Panelists: Naeem Mohaiemen (Artist), Adam Khalil and Zack Khalil (Artists), & Discussant Faye Ginsburg (NYU).


This program features artists/scholars exploring/excavating alternative histories and whose practices subvert traditional forms of ethnography.


Co-presented by the ARAB FILM FEST COLLAB (ArteEast, Arab American National Museum, Arab Film and Media Institute, & Mizna) and NYU's Hagop Kevorkian Center for Near Eastern Studies and co-sponsored by NYU's Center for Media, Culture, and History.


Participants:

Naeem Mohaiemen makes films, installations, and writes essays about rhizomatic families, malleable borders, and socialist utopias - beginning from South Asia's two postcolonial markers (1947, 1971) and then radiating outward to transnational linkages. The idea of a future global left, as an alternative to current organizing categories of race, religion, and nation, drives the work. He is author of Prisoners of Shothik Itihash (Kunsthalle Basel, 2014); and co-editor with Eszter Szakacs of Solidarity Must be Defended (Tranzit, forthcoming) and with Lorenzo Fusi of System Error: War is a Force that Gives us Meaning (Sylvana, 2007).


Adam Khalil (Ojibway) is a filmmaker and artist who lives and works in Brooklyn. His practice attempts to subvert traditional forms of ethnography through humor, relation, and transgression. Khali';s work has been exhibited at the Museum of Modern Art, Sundance Film Festival, Walker Arts Center, Lincoln Center, Tate Modern, Toronto Biennial and Whitney Biennial, among other institutions. Khalil is a core contributor to New Red Order (NRO) and a co-founder of COUSINS Collective. Khalil is the recipient of various fellowships and grants, including but not limited to: Sundance Art of Nonfiction, Jerome Artist Fellowship, and Gates Millennium Scholarship. Khalil received his BA from Bard College.


Zack Khalil is a filmmaker and artist from Sault Ste. Marie, Michigan, currently based in Brooklyn, NY. His work centers indigenous narratives in the present- and looks towards the future -through the use of innovative nonfiction forms. His work has been exhibited at the Museum of Modern Art, Whitney Museum of American Art, Lincoln Center, Walker Arts Center, New York Film Festival, and the Sundance Film Festival among other institutions. Khalil is the recipient of various fellowships and grants, including the Jerome Hill Artist Fellowship, Sundance Art of Nonfiction Grant, and Gates Millennium Scholarship. Khalil received his BA from Bard College


Discussants:

Faye Ginsburg is founder and Director of the Center for Media, Culture & History at NYU, where is David B. Kriser Professor of Anthropology, and Director of the Certificate Program in Culture & Media, and co-Director of the NYU Center for Disability Studies. Author/editor of four award-winning books -- including Media Worlds: Anthropology on New Terrain (with Lila Abu-Lughod and Brian Article) -- and many articles, as well as an advisor and curator for a number of film festivals. Ginsburg is currently completing a book, Mediating Culture: Indigenous Media in the Digital Age, based on three decades of collaborative work with Indigenous media makers from Australia, Canada, New Zealand/Aotearoa, and the Brazilian Amazon.
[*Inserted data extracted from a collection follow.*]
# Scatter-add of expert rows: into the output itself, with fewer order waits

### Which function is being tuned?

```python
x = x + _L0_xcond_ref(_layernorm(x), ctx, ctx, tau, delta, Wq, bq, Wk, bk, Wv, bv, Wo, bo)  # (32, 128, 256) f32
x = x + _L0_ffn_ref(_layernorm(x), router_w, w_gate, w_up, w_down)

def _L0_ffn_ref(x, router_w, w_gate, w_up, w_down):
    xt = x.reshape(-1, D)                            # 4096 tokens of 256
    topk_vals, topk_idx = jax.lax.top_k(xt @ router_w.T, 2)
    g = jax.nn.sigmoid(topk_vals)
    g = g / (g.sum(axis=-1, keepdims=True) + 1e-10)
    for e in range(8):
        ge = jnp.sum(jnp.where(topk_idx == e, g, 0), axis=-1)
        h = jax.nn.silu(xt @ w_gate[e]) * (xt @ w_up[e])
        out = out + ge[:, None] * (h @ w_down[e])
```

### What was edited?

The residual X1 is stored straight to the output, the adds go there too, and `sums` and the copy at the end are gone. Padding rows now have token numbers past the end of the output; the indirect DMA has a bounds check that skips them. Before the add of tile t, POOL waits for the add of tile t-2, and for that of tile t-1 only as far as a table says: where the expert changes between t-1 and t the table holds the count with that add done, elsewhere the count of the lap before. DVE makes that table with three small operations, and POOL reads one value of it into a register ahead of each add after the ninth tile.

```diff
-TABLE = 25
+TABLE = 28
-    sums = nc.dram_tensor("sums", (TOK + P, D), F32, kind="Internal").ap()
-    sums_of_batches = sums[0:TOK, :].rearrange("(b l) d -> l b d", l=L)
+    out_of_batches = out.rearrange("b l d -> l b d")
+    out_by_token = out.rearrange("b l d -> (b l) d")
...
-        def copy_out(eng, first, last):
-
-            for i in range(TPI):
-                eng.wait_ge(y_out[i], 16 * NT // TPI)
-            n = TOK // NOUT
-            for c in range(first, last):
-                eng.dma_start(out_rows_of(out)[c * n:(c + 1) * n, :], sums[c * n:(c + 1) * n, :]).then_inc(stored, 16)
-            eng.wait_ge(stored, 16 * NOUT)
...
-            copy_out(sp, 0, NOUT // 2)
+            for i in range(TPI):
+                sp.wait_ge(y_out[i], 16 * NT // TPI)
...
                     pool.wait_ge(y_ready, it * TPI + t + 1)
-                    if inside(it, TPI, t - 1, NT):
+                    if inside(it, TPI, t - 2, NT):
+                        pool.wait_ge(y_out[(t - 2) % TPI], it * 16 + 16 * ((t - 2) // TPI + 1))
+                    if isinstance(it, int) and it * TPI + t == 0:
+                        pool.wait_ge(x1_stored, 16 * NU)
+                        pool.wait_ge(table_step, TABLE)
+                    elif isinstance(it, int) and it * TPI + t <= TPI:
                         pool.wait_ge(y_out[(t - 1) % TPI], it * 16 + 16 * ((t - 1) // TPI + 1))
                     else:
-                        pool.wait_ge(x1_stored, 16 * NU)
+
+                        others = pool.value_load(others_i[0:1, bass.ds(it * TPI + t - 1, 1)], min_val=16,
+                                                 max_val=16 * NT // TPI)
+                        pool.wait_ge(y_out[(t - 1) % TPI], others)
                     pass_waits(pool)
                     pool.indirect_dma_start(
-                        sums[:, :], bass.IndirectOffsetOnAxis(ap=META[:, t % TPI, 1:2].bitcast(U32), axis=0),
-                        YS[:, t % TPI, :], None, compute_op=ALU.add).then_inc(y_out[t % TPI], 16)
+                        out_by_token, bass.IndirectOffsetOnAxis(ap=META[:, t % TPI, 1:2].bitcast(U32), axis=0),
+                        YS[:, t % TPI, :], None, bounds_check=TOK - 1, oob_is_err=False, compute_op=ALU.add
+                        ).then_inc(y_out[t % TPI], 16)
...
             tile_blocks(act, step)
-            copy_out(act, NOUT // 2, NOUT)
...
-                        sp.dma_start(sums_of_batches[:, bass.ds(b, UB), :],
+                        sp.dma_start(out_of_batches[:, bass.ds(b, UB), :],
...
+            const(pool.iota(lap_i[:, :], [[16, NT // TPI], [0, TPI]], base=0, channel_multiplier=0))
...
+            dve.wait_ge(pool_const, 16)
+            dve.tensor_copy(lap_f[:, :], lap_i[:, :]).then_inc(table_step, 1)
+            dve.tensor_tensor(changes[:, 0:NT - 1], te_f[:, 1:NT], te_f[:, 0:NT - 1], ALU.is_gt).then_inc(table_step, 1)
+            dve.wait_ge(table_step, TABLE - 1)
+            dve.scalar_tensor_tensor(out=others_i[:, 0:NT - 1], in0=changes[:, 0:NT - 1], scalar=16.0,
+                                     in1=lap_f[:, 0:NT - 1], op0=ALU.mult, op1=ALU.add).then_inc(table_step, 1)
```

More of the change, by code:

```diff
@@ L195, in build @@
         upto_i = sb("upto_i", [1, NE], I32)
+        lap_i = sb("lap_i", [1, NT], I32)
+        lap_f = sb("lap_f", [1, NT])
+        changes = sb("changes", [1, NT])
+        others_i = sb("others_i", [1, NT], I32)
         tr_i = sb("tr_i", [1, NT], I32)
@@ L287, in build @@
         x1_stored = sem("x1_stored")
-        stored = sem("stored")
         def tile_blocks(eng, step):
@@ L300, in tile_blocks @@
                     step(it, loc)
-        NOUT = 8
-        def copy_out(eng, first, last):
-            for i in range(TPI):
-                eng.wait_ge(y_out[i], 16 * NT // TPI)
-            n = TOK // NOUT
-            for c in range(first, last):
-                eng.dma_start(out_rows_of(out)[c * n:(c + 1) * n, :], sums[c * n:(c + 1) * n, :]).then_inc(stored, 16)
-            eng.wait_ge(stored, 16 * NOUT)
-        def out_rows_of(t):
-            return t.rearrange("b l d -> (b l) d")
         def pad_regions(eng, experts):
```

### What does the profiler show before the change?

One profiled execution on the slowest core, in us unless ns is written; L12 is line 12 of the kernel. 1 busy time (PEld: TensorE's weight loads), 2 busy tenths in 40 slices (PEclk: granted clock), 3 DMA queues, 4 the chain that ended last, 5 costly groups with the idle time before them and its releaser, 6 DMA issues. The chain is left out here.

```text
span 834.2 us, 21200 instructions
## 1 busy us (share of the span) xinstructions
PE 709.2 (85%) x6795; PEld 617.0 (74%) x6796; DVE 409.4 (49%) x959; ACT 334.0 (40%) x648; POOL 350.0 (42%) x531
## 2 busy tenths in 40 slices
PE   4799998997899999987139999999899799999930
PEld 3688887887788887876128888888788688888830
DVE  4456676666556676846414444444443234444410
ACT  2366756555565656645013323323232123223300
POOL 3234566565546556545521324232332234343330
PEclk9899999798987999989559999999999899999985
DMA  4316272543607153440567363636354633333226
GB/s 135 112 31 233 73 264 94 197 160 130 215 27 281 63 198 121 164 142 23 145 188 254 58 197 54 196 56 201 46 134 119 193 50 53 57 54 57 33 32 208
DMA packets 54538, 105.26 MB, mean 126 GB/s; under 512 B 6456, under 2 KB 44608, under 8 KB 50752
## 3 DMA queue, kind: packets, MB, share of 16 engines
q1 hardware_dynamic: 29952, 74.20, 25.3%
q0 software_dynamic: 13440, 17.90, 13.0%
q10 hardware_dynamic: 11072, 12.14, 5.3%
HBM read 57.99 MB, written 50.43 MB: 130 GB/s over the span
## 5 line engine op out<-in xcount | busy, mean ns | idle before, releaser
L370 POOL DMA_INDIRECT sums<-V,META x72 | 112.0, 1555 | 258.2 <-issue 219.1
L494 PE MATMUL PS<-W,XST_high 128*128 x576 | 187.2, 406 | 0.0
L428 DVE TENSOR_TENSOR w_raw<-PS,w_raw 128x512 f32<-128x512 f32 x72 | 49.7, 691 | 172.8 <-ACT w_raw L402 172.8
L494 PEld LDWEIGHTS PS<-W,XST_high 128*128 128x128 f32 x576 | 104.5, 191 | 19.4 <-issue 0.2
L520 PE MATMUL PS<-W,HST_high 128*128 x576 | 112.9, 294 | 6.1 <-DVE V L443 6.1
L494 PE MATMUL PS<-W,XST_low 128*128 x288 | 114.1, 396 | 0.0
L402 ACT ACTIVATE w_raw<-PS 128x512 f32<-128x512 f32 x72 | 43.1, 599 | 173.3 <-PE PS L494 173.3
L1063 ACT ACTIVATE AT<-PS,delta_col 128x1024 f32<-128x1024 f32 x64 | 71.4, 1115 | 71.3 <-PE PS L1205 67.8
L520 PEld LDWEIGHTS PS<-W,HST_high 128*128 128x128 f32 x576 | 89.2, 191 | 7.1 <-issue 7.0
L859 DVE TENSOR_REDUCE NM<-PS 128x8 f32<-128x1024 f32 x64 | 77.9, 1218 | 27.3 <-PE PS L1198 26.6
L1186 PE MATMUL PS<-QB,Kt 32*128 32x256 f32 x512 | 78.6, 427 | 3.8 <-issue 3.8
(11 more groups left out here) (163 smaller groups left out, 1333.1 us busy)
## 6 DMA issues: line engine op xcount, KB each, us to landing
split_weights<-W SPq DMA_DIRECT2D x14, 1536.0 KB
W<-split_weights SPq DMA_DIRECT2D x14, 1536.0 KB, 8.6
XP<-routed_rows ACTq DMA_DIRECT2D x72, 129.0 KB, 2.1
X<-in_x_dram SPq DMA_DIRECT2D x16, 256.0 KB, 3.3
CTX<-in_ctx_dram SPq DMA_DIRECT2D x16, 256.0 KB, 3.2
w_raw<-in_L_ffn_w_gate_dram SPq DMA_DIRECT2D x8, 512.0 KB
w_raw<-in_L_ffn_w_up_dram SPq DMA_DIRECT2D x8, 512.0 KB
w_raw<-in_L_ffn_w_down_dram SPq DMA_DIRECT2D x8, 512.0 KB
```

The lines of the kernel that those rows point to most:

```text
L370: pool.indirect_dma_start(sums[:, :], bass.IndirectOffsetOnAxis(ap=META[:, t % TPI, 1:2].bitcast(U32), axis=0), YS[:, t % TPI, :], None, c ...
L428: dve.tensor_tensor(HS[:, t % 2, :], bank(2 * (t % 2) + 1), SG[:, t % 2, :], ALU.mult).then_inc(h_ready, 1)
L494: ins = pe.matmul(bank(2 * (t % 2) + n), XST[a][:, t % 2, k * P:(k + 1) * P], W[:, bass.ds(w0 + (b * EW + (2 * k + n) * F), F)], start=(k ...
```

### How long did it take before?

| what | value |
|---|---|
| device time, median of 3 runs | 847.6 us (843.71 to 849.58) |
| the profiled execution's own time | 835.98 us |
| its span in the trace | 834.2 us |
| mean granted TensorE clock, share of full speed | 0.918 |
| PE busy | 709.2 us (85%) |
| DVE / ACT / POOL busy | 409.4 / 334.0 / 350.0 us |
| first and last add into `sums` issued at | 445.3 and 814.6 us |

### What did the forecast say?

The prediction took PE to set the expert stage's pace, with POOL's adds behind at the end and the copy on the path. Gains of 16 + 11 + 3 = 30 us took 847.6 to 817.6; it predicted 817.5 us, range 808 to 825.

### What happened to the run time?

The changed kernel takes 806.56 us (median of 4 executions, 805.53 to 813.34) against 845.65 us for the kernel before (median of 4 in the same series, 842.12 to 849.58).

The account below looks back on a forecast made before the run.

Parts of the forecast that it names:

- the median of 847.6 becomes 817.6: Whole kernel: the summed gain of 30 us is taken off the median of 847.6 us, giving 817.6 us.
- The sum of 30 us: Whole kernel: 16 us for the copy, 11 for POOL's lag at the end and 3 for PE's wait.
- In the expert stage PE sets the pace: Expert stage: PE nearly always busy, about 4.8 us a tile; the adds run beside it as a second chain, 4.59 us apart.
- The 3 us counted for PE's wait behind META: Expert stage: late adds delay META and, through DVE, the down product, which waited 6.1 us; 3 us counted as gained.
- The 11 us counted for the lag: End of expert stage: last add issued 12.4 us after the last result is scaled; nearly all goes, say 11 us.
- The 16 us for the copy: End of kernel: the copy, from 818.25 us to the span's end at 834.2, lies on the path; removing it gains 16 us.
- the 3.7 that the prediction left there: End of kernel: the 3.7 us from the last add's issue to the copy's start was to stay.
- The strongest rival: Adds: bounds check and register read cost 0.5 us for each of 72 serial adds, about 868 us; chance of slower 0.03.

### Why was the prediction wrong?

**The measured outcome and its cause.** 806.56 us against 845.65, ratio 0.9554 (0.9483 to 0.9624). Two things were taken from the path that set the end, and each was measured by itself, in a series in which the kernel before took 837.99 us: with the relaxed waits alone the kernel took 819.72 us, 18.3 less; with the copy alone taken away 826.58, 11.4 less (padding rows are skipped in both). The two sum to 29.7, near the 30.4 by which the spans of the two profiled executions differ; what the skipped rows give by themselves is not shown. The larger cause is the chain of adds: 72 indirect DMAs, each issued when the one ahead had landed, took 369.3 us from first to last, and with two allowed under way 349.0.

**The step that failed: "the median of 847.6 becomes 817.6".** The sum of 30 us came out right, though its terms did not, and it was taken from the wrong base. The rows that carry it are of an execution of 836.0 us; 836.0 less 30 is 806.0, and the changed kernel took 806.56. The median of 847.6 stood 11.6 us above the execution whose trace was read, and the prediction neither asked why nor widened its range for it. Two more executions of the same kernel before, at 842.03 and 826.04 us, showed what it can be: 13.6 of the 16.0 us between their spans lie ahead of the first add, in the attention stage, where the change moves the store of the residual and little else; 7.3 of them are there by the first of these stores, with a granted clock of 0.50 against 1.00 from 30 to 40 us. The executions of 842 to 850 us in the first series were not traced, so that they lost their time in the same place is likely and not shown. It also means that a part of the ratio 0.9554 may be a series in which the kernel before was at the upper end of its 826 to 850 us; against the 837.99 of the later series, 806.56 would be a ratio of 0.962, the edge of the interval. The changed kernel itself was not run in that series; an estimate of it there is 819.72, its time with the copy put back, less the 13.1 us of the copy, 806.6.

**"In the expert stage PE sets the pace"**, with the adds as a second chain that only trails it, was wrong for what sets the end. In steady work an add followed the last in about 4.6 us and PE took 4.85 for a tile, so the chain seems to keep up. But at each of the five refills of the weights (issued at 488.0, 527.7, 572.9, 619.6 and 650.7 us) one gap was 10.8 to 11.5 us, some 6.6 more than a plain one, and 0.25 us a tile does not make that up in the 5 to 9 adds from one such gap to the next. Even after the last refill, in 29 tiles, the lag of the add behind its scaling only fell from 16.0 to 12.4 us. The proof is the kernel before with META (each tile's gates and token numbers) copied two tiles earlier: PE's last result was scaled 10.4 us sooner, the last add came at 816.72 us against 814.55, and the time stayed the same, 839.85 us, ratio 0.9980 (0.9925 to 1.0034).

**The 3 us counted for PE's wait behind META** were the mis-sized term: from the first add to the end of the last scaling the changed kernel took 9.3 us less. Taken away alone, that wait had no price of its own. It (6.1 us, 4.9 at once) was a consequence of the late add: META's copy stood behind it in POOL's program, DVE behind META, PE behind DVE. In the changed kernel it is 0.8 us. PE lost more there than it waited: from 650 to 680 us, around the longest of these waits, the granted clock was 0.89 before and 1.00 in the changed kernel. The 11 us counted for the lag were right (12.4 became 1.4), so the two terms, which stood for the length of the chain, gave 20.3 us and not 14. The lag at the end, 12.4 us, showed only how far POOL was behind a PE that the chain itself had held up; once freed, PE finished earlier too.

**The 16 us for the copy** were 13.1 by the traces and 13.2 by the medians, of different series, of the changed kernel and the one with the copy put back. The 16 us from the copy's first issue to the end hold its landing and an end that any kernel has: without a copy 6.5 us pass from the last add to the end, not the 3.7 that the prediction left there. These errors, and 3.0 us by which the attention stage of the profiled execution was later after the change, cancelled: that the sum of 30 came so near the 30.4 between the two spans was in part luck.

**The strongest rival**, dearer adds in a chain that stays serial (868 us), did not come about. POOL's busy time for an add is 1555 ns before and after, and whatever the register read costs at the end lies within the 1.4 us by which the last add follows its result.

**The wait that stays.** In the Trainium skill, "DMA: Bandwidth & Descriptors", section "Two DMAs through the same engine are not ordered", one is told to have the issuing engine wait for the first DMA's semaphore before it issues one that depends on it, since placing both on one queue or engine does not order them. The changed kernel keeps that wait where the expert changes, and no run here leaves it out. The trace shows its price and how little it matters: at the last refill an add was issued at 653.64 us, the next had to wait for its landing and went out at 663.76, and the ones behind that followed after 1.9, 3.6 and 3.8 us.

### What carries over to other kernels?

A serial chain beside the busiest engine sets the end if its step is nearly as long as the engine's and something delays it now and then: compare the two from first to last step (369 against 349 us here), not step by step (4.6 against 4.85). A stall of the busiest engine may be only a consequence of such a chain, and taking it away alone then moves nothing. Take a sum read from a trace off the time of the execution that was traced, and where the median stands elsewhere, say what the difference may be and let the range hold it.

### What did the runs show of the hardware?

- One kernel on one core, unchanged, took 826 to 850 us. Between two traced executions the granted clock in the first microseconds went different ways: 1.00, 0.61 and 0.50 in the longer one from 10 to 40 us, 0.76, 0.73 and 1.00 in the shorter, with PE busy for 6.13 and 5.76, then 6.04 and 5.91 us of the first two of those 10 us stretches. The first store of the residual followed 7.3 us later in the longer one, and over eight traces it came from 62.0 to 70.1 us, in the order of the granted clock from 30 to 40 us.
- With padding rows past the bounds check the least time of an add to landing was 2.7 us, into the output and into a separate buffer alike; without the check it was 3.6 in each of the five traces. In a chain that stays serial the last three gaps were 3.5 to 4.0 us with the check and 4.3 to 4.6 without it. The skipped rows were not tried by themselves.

This program is part of Alternative Archives: Discourses and Disruptions, an ongoing series of webinars that explore innovative artistic processes and productions from the SWANA region, tackling critical questions around storytelling and archiving in a rapidly evolving digital world, Organized by ArteEast in partnership with the Arab American National Museum and NYU's Kevorkian Center.